Cloud Atlas trata entonces sobre cómo los protagonistas de cada historia de pronto se ven envueltos por una serie de sucesos trágicos provocados desde lo lejos por los rostros de Weaving, que no son más que la mera representación del orden impuesto que reclama y exige obediencia y que representa incluso al poder en sus distintas escalas. Ver los oficios de Weaving es observar como esa fuerza manipuladora ha escalado del círculo familiar al círculo omnipotente e intangible. Es el miedo e inclinación al jefe en su mínima expresión como en su máxima. Cloud Atlas razona sobre la ilación entre el pasado, el presente y el futuro, tres momentos que no tienen principio ni caducidad exacta. Lo que se hizo en el pasado, sigue trascendiendo en el futuro. Esto se manifiesta, por ejemplo, como cuando el compositor de los años 30 tiene póstumo reconocimiento durante los años 70. Las seis historias tienen en cierta forma una misma intencionalidad, solo que bajo un estilo o relato distinto, sea adaptando un melodrama entre un compositor y su amante, la comedia de un anciano encerrado en un asilo o el género sci-fi y futurista de un empleado revelándose ante un Imperio. 

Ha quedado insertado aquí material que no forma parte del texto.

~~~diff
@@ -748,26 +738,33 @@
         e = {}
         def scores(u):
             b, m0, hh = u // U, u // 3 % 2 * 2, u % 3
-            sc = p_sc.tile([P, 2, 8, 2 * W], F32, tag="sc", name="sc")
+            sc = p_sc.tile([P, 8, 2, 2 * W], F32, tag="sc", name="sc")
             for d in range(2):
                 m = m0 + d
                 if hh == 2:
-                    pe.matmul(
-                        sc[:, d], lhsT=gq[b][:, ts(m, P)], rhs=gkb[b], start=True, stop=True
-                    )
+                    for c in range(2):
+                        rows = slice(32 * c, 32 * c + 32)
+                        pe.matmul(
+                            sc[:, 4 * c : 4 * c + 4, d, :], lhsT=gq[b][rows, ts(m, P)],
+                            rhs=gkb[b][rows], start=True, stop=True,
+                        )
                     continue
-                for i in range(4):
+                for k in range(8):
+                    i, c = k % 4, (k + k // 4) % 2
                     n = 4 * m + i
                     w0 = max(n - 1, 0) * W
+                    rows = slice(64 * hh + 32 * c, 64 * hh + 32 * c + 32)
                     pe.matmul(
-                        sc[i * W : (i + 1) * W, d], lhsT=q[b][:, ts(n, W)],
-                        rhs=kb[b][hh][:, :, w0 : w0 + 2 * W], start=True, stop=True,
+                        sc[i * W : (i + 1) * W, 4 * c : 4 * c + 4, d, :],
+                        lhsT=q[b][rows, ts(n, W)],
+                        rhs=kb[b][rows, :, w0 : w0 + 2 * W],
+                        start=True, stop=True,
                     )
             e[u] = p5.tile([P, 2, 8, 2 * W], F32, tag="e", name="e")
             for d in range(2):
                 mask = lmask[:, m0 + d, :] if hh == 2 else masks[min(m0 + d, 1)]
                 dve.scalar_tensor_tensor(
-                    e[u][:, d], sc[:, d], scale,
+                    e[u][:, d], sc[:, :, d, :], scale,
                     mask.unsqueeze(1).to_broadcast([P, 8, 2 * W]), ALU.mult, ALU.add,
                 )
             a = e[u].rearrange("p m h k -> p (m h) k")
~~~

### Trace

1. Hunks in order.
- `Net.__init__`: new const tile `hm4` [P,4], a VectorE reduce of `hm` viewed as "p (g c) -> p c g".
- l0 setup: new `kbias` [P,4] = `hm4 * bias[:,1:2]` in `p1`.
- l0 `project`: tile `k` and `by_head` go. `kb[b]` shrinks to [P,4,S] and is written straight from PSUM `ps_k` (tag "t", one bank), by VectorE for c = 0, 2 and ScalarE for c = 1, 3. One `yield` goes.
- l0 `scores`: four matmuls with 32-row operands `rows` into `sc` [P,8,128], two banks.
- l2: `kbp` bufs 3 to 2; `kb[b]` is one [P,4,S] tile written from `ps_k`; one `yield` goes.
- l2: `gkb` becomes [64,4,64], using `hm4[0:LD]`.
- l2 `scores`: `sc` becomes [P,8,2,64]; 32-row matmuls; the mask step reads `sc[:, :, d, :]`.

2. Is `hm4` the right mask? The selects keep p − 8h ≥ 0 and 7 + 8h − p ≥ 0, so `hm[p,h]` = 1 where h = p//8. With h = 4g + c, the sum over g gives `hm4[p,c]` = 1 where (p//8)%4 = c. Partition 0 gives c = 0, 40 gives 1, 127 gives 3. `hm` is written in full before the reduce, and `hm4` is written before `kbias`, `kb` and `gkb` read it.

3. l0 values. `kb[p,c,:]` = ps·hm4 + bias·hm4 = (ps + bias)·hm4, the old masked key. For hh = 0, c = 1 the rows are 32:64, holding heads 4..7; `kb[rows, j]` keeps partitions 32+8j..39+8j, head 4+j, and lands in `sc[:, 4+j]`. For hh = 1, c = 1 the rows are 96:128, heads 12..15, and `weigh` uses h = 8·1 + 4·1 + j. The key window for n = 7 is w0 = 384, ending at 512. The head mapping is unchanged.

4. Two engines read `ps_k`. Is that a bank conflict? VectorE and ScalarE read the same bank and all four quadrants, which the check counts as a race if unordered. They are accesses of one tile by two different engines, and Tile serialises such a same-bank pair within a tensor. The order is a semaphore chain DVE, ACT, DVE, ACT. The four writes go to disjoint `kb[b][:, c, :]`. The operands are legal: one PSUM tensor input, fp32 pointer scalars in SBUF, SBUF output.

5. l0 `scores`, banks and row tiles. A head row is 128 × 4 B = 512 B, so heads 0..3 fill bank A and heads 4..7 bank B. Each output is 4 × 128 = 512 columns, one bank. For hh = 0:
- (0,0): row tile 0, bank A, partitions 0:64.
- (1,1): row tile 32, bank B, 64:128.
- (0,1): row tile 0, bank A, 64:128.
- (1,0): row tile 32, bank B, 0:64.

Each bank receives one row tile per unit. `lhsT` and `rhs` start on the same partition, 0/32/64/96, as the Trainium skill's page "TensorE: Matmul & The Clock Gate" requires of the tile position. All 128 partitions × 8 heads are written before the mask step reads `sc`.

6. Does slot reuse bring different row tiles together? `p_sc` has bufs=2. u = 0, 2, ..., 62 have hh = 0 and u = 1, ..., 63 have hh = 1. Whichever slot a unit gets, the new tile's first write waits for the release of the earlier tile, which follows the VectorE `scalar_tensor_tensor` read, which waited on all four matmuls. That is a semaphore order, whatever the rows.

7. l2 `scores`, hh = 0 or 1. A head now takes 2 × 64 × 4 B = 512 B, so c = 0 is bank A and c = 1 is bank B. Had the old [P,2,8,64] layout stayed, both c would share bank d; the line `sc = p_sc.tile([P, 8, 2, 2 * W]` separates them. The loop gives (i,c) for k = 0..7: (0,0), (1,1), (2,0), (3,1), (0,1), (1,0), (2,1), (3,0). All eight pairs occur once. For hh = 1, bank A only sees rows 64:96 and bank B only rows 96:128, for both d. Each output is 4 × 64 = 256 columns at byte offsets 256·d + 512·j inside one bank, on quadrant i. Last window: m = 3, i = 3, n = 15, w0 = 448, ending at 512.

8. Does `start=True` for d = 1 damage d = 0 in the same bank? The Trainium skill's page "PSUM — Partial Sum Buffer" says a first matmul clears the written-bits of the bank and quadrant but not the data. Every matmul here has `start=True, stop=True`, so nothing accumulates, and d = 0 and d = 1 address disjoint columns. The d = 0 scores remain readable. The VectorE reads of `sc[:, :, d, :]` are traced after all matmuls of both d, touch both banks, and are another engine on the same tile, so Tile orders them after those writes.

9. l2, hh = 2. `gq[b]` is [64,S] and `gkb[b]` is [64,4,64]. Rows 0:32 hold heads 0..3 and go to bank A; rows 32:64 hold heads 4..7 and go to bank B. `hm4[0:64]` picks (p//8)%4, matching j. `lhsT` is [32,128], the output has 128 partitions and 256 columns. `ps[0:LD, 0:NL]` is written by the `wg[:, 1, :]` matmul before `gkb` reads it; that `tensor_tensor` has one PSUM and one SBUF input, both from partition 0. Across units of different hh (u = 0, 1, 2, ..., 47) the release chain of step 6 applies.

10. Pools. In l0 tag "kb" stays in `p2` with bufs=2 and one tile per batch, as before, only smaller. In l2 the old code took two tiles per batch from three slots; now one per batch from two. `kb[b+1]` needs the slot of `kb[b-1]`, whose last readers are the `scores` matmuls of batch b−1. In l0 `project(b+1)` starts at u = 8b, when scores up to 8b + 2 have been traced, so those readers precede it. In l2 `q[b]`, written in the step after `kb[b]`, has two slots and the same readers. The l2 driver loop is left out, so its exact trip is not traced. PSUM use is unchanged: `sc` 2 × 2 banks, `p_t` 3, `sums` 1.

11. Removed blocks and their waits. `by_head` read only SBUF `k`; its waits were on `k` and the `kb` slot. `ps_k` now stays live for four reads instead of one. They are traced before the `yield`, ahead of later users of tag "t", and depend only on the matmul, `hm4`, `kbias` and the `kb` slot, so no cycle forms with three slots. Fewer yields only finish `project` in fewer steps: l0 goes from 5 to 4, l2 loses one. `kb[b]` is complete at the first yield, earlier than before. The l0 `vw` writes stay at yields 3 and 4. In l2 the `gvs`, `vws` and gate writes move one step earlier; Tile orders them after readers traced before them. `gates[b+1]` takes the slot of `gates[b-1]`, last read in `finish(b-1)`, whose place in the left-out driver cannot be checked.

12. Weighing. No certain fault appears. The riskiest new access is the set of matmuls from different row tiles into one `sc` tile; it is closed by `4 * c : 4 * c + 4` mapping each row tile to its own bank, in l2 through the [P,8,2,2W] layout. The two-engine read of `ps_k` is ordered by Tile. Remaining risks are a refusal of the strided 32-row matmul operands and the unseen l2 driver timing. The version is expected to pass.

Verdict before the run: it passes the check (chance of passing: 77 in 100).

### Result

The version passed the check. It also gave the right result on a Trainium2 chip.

Si bien los Wachowski y Tykwer logran solventar el eje central del filme mirando a sus historias como un todo, cada una de estas al verse independientemente no poseen el atractivo suficiente para sobrevivir por sí solas. Esto sin duda es el gran punto débil de Cloud Atlas. Exponer una serie de relatos que son perezosos y predecibles en solitario, aquello que de hecho complicaría la asimilación de la meta en esencia, que es la de exponer con lógica una serie de secuencias en clave Matrix u otros filmes sobre el individuo, en esta ocasión, común, revelándose ante un gran Padre, en casos, inútilmente, pero al menos creando un hito o dejando un aliento para el próximo revolucionario.